● **Task brief**
Across the entries below, the lines containing "PEld" should be counted and only their number returned.

● **Material provided**
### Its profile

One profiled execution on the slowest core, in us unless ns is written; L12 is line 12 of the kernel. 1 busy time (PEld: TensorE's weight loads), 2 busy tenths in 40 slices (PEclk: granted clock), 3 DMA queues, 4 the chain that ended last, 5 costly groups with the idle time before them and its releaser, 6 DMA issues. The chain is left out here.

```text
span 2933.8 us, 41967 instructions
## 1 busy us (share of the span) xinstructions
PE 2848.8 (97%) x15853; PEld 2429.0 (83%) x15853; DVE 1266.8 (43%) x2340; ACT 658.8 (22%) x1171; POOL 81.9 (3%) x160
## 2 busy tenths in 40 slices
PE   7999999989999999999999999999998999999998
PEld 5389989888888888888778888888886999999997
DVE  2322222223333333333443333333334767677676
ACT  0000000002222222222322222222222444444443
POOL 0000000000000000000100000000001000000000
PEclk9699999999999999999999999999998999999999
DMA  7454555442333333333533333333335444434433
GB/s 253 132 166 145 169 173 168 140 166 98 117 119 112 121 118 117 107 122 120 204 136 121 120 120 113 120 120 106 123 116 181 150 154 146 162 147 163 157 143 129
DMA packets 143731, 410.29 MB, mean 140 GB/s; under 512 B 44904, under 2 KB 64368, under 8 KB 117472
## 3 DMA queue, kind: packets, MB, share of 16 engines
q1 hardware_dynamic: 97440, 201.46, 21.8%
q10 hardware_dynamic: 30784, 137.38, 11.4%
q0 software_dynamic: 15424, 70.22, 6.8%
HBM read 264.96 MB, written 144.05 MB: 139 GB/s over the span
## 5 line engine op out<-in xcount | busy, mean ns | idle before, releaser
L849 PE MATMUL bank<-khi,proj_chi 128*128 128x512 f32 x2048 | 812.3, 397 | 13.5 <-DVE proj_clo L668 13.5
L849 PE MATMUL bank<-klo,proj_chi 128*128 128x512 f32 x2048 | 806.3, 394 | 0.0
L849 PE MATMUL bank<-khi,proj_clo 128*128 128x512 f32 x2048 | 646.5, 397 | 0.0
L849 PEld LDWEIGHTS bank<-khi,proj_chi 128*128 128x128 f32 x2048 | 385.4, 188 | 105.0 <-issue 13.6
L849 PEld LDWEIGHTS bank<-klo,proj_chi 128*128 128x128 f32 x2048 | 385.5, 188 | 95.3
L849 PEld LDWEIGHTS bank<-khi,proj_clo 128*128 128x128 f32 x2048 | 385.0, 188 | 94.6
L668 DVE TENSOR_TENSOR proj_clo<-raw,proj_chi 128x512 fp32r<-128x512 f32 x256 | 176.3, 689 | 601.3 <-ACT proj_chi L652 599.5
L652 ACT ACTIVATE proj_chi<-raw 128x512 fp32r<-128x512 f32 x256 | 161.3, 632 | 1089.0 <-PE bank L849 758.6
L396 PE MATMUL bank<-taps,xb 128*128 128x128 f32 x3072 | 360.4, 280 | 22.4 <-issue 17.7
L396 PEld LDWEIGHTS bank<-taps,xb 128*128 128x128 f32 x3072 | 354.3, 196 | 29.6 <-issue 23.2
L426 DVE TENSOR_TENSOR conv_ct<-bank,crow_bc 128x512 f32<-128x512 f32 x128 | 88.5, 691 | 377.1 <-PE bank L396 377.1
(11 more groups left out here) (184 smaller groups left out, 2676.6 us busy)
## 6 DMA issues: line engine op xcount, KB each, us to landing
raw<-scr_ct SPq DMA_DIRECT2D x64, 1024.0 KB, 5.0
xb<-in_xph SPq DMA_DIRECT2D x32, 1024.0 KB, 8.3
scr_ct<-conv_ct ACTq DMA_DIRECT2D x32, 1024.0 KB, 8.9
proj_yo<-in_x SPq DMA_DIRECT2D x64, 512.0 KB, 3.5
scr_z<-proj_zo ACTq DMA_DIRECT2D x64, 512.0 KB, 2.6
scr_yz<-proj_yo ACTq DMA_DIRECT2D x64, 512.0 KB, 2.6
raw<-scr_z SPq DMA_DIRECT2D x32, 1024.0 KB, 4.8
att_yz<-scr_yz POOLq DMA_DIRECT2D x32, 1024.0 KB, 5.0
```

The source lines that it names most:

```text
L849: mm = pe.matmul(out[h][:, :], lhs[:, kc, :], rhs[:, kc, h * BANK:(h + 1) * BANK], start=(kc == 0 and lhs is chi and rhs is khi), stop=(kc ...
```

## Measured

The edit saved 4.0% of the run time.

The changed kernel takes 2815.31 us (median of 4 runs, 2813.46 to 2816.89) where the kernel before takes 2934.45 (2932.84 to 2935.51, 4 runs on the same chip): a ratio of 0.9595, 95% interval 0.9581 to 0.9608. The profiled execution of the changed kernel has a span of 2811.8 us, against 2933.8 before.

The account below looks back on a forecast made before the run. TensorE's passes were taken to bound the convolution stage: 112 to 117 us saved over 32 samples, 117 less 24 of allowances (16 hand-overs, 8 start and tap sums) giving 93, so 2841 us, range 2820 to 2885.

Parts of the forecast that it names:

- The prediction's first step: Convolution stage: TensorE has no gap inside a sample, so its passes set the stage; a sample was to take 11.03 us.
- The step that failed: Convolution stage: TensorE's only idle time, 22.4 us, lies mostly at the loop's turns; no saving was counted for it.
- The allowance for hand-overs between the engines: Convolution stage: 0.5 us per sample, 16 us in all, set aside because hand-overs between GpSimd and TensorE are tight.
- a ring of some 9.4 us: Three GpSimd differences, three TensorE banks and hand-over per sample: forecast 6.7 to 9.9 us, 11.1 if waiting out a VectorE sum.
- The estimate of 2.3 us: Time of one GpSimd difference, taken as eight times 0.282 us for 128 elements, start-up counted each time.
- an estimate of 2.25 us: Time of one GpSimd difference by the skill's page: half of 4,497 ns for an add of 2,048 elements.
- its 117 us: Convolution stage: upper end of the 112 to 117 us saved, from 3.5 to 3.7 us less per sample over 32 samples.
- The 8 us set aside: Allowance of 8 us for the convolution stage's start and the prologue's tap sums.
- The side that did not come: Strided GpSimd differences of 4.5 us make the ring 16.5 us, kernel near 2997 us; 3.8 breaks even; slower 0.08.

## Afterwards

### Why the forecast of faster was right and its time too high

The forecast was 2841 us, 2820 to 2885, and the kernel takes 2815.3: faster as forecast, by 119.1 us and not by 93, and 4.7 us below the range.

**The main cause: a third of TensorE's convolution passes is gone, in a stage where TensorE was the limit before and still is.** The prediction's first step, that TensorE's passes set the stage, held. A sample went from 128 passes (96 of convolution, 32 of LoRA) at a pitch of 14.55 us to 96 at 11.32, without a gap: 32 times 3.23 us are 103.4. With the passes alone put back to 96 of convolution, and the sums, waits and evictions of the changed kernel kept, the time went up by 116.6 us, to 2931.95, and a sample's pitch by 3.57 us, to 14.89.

● **Final answer**
7